The function returns values of two indices for assessing class intervals: the goodness of variance fit measure, and the tabular accuracy index; optionally the overview accuracy index is also returned if the area argument is not missing.

Usage

jenks.tests(clI, area)

Arguments

clI
a "classIntervals" object
area
an optional vector of object areas if the overview accuracy index is also required

Value

  • a named vector of index values

Details

The goodness of variance fit measure is given by Armstrong et al. (2003, p. 600) as:

$$GVF = 1 - \frac{\sum_{j=1}^{k}\sum_{i=1}^{N_j}{(z_{ij} - \bar{z}_j)}^2}{\sum_{i=1}^{N}{(z_{i} - \bar{z})}^2}$$

where the $z_{i}, i=1,\ldots,N$ are the observed values, $k$ is the number of classes, $\bar{z}_j$ the class mean for class $j$, and $N_j$ the number of counties in class $j$.

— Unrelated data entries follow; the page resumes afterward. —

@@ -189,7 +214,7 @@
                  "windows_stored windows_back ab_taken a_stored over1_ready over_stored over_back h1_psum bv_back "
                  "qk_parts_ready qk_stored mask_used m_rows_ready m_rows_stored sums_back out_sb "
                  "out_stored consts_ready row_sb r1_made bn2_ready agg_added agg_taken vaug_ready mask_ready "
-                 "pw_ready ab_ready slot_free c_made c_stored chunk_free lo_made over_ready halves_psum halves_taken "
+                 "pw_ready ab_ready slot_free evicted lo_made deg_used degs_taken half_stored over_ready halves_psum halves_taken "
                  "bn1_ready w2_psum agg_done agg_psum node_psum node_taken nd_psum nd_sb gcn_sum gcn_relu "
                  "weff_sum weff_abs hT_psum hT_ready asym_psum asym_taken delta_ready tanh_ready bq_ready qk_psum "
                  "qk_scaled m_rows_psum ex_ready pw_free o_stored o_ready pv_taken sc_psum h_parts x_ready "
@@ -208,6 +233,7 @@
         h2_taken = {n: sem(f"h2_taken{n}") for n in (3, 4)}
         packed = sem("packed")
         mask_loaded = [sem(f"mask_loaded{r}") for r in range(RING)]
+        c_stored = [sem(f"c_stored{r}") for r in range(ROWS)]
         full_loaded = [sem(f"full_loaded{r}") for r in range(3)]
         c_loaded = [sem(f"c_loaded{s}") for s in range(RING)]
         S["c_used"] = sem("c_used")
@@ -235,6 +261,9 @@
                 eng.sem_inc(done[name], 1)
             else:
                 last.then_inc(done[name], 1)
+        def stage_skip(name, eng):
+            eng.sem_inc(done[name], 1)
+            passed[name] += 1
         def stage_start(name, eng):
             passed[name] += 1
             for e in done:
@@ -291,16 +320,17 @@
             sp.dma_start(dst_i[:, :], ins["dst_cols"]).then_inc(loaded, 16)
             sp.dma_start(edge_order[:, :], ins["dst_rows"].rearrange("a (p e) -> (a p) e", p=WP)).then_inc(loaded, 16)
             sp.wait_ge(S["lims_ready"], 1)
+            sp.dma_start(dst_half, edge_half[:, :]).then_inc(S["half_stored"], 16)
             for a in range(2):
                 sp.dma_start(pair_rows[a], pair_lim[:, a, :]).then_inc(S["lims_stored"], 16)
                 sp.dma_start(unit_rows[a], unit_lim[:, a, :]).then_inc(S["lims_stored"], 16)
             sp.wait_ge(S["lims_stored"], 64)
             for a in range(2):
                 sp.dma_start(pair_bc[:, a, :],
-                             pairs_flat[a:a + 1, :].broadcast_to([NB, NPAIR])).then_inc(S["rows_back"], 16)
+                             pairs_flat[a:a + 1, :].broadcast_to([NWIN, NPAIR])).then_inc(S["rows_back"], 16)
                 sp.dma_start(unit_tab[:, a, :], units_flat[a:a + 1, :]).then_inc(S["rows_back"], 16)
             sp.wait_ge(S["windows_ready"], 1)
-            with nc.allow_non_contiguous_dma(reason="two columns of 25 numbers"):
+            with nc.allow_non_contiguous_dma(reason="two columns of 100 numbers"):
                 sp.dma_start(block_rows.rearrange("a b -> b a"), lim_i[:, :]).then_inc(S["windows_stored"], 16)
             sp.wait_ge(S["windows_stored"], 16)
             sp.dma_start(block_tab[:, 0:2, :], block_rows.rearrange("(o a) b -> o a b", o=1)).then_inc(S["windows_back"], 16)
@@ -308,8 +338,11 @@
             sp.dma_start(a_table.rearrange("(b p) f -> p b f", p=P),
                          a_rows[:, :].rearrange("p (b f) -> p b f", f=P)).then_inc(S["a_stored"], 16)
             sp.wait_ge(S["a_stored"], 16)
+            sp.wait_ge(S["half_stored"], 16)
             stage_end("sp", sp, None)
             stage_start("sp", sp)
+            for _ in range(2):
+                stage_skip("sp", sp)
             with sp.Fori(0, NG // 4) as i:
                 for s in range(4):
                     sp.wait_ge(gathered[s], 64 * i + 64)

The tabular accuracy index is given by Armstrong et al. (2003, p. 600) as:

$$TAI = 1 - \frac{\sum_{j=1}^{k}\sum_{i=1}^{N_j}{|z_{ij} - \bar{z}_j|}}{\sum_{i=1}^{N}{|z_{i} - \bar{z}|}}$$

The overview accuracy index for polygon observations with known areas is given by Armstrong et al. (2003, p. 600) as:

$$OAI = 1 - \frac{\sum_{j=1}^{k}\sum_{i=1}^{N_j}{|z_{ij} - \bar{z}_j| a_{ij}}}{\sum_{i=1}^{N}{|z_{i} - \bar{z}| a_i}}$$

where $a_i, i=1,\ldots,N$ are the polygon areas, and as above the $a_{ij}$ term is indexed over $j=1,\ldots,k$ classes, and $i=1,\ldots,N_j$ polygons in class $j$.

References

Armstrong, M. P., Xiao, N., Bennett, D. A., 2003. "Using genetic algorithms to create multicriteria class intervals for choropleth maps". Annals, Association of American Geographers, 93 (3), 595--623; Jenks, G. F., Caspall, F. C., 1971. "Error on choroplethic maps: definition, measurement, reduction". Annals, Association of American Geographers, 61 (2), 217--244

See Also

classIntervals

Examples

Run this code
data(jenks71)
fix5 <- classIntervals(jenks71$jenks71, n=5, style="fixed", fixedBreaks=c(15.57, 25, 50, 75, 100, 155.30))
jenks.tests(fix5, jenks71$area)
q5 <- classIntervals(jenks71$jenks71, n=5, style="quantile")
jenks.tests(q5, jenks71$area)
set.seed(1)
k5 <- classIntervals(jenks71$jenks71, n=5, style="kmeans")
jenks.tests(k5, jenks71$area)
h5 <- classIntervals(jenks71$jenks71, n=5, style="hclust", method="complete")
jenks.tests(h5, jenks71$area)
jenks.tests(getHclustClassIntervals(h5, k=7), jenks71$area)
jenks.tests(getHclustClassIntervals(h5, k=9), jenks71$area)
set.seed(1)
b5 <- classIntervals(jenks71$jenks71, n=5, style="bclust")
jenks.tests(b5, jenks71$area)
jenks.tests(getBclustClassIntervals(b5, k=7), jenks71$area)
jenks.tests(getBclustClassIntervals(b5, k=9), jenks71$area)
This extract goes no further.